What Are You Trading?

I was visiting with some friends at Costco the other day. They asked about our wedding and portrait photography business, and I told them about how Alicia and I decided a few months back to stop booking new clients and let the business wind itself down. 

The conversation turned to how artists and craftspeople struggle so much with pricing. The couple I was chatting with shared a story about some friends who had a business making small wooden boxes. Unlike most people who start a small family business doing some kind of art or craft, these people had actually created a nice little business that made a profit and provided them with a living wage. 

Then their wrists started going bad. The business owners had overworked their hands to the point where their writsts were degrading and were unusable for getting the work done. They  made the decision to sell the business. Sadly, nobody seemed interested in working as hard as the founders to make the business profitable, and the business went unsold. 

It's troubling how, even when someone works hard and makes good choices in setting up a business, things can still fall apart. Businesses are systems with lots of moving parts, and if one element goes off the rails, the rest of the train follows along. 

I've been thinking throughout the past couple of years about the hidden costs of pursuing this or that endeavor. There are times in our lives when it feels like we only have one option that will get us where we want to go.

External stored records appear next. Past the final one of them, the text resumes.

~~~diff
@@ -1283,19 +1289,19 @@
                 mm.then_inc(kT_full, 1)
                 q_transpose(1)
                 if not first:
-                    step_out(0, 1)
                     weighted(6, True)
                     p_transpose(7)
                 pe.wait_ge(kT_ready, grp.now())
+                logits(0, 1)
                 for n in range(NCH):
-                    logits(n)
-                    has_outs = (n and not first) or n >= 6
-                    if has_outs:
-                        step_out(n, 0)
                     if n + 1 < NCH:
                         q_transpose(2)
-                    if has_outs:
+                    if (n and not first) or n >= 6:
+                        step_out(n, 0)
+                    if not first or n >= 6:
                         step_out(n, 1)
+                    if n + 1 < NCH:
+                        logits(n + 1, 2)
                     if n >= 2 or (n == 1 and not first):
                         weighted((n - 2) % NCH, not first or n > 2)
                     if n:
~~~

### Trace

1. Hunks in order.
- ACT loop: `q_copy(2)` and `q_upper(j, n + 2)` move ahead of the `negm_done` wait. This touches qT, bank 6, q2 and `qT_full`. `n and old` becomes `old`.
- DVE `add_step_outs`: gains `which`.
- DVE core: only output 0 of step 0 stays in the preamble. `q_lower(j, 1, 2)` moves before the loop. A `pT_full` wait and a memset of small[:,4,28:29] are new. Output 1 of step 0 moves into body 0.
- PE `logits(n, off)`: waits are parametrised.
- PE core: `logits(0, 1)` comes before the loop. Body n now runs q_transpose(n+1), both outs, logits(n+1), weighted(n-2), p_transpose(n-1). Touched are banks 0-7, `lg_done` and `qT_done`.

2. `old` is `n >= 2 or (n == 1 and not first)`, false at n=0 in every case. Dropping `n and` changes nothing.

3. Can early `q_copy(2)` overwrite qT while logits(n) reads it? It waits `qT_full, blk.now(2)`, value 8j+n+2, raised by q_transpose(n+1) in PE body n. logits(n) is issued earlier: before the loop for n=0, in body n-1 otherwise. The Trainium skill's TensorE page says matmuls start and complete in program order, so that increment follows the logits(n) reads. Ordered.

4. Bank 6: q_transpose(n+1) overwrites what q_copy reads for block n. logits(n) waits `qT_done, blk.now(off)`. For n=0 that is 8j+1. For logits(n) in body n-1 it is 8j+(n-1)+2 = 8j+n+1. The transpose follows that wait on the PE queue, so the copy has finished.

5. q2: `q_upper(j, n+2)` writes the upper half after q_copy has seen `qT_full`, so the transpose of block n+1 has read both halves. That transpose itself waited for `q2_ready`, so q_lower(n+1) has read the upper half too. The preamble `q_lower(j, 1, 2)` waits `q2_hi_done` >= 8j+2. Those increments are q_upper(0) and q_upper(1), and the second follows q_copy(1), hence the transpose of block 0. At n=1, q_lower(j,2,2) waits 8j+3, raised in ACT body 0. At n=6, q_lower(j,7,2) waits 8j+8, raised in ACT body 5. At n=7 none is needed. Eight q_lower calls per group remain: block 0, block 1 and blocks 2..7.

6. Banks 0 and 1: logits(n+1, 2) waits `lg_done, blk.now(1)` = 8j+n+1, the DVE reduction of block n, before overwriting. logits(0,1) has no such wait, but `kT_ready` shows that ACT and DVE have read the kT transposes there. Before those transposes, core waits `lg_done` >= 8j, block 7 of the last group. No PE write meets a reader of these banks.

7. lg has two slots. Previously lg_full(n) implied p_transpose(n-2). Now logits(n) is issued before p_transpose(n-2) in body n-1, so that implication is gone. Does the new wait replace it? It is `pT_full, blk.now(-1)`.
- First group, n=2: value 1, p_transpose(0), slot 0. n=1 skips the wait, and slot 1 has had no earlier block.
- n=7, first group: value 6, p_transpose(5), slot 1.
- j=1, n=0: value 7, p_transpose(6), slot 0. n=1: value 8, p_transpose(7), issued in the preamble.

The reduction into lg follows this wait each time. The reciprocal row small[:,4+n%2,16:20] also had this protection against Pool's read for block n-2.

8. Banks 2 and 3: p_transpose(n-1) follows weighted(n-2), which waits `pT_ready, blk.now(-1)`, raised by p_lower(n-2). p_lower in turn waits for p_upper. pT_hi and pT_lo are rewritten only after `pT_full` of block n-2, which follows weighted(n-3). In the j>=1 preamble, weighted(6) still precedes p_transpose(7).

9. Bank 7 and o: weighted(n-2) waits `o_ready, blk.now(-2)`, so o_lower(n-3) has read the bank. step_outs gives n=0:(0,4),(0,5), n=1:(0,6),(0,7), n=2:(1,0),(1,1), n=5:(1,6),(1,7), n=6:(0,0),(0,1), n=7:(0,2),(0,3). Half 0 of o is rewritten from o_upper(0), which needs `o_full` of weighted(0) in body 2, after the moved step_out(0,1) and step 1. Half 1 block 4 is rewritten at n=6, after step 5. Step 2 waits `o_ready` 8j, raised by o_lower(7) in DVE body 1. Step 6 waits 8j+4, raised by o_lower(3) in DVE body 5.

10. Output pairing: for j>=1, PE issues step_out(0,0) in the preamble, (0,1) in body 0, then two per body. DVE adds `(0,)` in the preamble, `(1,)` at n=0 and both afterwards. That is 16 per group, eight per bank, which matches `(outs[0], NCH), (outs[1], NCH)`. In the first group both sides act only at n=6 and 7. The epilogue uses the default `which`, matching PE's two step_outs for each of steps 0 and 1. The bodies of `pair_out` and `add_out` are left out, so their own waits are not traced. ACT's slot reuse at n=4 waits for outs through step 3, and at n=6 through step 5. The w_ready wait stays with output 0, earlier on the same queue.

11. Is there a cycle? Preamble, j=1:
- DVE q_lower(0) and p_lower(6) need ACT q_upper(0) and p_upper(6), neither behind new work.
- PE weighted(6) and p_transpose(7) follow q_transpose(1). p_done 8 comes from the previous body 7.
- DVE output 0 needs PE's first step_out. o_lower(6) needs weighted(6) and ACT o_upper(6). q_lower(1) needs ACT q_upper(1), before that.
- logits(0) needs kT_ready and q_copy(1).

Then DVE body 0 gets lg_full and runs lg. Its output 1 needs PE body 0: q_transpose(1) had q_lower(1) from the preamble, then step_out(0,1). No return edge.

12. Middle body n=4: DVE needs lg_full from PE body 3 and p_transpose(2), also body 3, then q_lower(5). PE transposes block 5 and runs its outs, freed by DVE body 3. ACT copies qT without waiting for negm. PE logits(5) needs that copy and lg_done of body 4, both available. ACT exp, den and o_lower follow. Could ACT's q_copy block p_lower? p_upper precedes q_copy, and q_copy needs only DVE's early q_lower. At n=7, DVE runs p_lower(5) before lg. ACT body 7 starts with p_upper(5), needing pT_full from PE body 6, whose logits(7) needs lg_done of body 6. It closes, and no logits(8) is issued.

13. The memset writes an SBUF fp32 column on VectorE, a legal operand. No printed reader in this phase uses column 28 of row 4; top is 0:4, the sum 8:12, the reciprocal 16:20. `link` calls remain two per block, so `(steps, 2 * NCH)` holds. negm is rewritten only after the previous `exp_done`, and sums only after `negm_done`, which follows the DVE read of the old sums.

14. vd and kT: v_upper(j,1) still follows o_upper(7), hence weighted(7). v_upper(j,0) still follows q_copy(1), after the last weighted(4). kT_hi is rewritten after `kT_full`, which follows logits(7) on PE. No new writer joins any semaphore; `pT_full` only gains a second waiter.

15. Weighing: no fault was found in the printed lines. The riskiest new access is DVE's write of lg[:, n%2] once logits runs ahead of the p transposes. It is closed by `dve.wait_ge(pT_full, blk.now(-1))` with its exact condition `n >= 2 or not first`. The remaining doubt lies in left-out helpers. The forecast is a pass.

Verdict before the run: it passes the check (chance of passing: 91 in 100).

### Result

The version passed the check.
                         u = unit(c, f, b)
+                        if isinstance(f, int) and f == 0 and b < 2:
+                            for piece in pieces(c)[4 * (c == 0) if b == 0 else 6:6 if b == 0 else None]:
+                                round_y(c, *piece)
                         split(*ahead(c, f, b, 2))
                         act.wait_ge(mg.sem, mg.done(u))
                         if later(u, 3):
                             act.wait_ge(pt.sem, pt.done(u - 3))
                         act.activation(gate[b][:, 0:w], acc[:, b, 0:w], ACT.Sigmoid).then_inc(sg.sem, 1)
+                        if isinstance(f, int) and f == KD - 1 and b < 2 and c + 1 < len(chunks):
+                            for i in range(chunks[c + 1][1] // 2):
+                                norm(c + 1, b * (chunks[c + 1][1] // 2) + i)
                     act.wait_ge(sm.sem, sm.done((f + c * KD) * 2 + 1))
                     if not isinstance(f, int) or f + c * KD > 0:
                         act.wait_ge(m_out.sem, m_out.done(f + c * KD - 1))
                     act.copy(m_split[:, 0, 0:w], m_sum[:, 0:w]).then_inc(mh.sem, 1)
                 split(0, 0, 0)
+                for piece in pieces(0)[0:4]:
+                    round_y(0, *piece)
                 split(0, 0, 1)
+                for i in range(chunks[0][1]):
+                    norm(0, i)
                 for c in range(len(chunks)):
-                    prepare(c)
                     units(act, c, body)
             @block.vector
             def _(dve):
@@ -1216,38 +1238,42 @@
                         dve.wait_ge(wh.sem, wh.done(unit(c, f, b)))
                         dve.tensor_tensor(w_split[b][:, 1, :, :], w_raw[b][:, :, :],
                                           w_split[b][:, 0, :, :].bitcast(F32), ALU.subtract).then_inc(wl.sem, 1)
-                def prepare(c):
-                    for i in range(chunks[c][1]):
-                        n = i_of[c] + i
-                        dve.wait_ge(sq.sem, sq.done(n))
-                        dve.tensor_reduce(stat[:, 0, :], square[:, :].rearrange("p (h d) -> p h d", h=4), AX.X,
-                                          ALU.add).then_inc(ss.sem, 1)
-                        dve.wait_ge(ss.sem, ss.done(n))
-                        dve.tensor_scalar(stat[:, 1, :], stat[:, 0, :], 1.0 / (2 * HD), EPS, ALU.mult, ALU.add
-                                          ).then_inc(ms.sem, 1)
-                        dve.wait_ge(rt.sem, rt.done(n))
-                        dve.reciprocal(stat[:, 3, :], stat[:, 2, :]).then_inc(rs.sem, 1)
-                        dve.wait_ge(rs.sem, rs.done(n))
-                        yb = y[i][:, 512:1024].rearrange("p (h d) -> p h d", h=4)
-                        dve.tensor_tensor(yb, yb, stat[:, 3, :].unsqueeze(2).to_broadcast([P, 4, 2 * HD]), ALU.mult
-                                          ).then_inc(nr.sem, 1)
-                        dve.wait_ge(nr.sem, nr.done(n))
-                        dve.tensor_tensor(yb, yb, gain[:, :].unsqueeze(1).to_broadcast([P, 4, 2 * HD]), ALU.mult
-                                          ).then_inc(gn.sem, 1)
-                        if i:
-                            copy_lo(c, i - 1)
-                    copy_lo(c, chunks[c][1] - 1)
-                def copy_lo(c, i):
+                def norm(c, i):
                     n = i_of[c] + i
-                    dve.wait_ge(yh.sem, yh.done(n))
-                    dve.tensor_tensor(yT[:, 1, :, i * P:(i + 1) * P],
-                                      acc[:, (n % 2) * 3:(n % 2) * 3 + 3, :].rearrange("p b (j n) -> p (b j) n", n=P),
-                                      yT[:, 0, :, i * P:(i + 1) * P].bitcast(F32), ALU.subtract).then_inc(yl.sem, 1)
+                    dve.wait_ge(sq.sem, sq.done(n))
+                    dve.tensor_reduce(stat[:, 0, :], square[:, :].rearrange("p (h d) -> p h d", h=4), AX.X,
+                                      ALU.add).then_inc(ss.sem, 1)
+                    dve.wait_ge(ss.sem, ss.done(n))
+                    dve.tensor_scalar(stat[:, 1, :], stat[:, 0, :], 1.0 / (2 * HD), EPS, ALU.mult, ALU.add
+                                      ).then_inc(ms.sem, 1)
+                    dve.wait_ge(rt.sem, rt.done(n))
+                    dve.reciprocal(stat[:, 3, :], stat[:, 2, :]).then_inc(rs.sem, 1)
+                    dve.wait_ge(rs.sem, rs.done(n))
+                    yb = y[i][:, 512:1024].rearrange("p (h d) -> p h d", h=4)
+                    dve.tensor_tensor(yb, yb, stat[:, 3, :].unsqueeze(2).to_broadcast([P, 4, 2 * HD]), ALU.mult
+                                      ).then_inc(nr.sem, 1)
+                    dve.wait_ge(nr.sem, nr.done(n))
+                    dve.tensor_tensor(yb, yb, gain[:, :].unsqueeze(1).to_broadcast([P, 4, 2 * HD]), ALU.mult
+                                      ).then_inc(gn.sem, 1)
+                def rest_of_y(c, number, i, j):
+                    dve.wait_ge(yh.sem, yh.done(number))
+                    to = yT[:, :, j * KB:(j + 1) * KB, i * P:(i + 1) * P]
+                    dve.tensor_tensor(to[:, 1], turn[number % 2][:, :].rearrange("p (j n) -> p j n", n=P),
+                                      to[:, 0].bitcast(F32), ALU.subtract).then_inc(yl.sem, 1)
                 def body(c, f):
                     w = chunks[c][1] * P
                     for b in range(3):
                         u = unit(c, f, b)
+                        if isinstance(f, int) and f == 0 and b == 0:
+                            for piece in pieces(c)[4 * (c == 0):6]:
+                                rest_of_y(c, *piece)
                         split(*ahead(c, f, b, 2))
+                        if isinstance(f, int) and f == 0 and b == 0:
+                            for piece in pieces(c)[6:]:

The world shrinks down to one logical choice, one path that will lead to satisfaction and rest and some kind of freedom. 

For me, that path was construction. I was fifteen when I started building houses with my dad, and I wasn't sure what I wanted to do with my life, but I knew it wouldn't be carpentry. 

But I progressed in my abilities, and then I got married and had some kids, and there was nothing else I knew how to do to earn a living.

I was tired when I was home with my family, and time off was about recharging and feeling grumpy instead of feeling energized and ready to play with my children. It was frustrating and discouraging, but I honestly didn't see any other options. I just kept my head down and kept pushing through the aches and the tiredness and the days blurring together and the working all the time for not quite enough money to get by. 

In the back of my mind, I knew my body couldn't take the pace forever. Parts of me were already complaining regularly about the treatment I was giving them (yes Right Shoulder and Left Wrist and Left Knee and Lower Back, I'm talking about all of you!), but forever hadn't yet come knocking to announce it was shutting down my construction career.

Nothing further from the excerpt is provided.